Thank you all for the discussion here. Let's draft a "formal" specification of the workflow we intend to support in #145, and then we can come back to all the available managers and refactor the codebase to a single manager with the full logic implemented in a manner that is agnostic to specific cluster tools (e.g. bsub, srun).

DilumAluthge commented 3 years ago

@DilumAluthge please resubmit this PR so it can be considered collectively

I have resubmitted this PR here: https://github.com/JuliaParallel/ClusterManagers.jl/pull/148

DilumAluthge commented 3 years ago

@DrChainsaw the workflow me and @vchuravy were describing in that issue and that you and @bjarthur seem to dislike is:

using ClusterManagers

addprocs_foo(N, flags=gpus, memory, etc) # wait for the scheduler to kick in

# do the heavy simulation work with all the resources already avaiable

# finish the job as a whole.

Just to clarify, the ExistingProcessManager is designed for exactly this workflow.
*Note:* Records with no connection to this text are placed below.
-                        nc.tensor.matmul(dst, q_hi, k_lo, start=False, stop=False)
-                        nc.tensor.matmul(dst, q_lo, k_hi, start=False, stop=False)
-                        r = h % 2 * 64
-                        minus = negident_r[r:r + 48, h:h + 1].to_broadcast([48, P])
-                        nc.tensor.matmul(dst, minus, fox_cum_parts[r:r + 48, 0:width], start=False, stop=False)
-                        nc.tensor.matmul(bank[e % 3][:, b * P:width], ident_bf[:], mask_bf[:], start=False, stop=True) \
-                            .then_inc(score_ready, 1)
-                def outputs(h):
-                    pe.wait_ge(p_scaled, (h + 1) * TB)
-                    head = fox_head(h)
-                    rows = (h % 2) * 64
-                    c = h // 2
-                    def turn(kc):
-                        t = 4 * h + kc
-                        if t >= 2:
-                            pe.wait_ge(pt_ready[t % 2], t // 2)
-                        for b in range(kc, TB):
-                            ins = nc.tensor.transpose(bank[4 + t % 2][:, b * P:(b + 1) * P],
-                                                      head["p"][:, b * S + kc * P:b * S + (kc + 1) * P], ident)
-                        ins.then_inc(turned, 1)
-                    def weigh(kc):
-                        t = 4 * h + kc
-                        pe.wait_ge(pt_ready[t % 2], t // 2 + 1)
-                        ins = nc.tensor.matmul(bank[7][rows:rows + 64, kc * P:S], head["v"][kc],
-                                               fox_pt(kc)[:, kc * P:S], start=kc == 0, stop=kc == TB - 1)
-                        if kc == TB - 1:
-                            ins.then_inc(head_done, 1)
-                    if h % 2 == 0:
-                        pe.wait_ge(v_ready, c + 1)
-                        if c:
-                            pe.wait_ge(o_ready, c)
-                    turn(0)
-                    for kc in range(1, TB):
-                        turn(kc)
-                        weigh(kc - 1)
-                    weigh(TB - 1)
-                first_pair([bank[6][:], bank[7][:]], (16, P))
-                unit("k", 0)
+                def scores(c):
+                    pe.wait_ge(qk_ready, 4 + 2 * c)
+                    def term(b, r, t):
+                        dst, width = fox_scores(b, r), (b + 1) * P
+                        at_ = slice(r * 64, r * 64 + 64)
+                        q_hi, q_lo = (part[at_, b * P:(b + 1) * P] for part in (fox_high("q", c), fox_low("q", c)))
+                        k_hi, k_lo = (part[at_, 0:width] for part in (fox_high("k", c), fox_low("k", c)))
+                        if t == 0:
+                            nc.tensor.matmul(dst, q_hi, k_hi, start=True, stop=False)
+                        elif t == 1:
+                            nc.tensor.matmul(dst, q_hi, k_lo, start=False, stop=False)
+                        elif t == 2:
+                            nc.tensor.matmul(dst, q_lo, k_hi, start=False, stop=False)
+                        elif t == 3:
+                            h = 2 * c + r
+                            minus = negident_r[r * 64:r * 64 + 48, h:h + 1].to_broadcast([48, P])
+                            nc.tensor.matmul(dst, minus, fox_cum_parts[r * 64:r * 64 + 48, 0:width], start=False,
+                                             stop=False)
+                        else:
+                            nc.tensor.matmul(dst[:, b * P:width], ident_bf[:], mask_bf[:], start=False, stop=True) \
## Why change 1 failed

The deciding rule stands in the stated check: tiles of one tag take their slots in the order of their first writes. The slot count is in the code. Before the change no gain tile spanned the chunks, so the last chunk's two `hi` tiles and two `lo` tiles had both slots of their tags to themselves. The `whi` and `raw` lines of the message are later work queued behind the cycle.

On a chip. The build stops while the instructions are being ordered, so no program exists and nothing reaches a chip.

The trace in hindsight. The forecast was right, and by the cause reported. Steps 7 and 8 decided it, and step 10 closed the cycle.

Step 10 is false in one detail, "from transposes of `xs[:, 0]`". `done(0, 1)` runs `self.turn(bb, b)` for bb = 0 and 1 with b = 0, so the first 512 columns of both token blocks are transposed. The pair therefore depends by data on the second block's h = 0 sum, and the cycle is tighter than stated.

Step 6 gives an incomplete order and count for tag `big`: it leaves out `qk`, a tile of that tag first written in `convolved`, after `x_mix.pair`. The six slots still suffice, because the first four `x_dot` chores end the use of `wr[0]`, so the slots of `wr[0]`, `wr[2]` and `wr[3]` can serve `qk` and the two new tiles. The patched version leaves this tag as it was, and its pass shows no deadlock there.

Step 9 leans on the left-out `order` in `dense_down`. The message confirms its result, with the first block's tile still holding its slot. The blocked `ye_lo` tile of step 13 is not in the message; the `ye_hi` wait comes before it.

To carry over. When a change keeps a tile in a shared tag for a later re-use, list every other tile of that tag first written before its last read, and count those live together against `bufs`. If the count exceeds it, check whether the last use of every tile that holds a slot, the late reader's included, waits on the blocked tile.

DilumAluthge commented 3 years ago

multiple addprocs

To clarify, when using the ExistingProcessManager in a typical use case, you will only call addprocs once, at the beginning of your script.

The workflow is:

  1. Start the Julia workers. Maybe you do this manually, or maybe this is done by some resource scheduler. Either way, you end up with a list of Julia worker processes in the form of (host, port_number) tuples.
  2. You call addprocs(ExistingProcessManager(workers)) one time at the beginning of your script. This tells Distributed about your list of Julia worker processes.
  3. You do your computation.

The set of Julia worker processes does not change dynamically throughout the script. You set your workers once at the beginning of the script, and then the set of workers remains constant for the remainder of the script.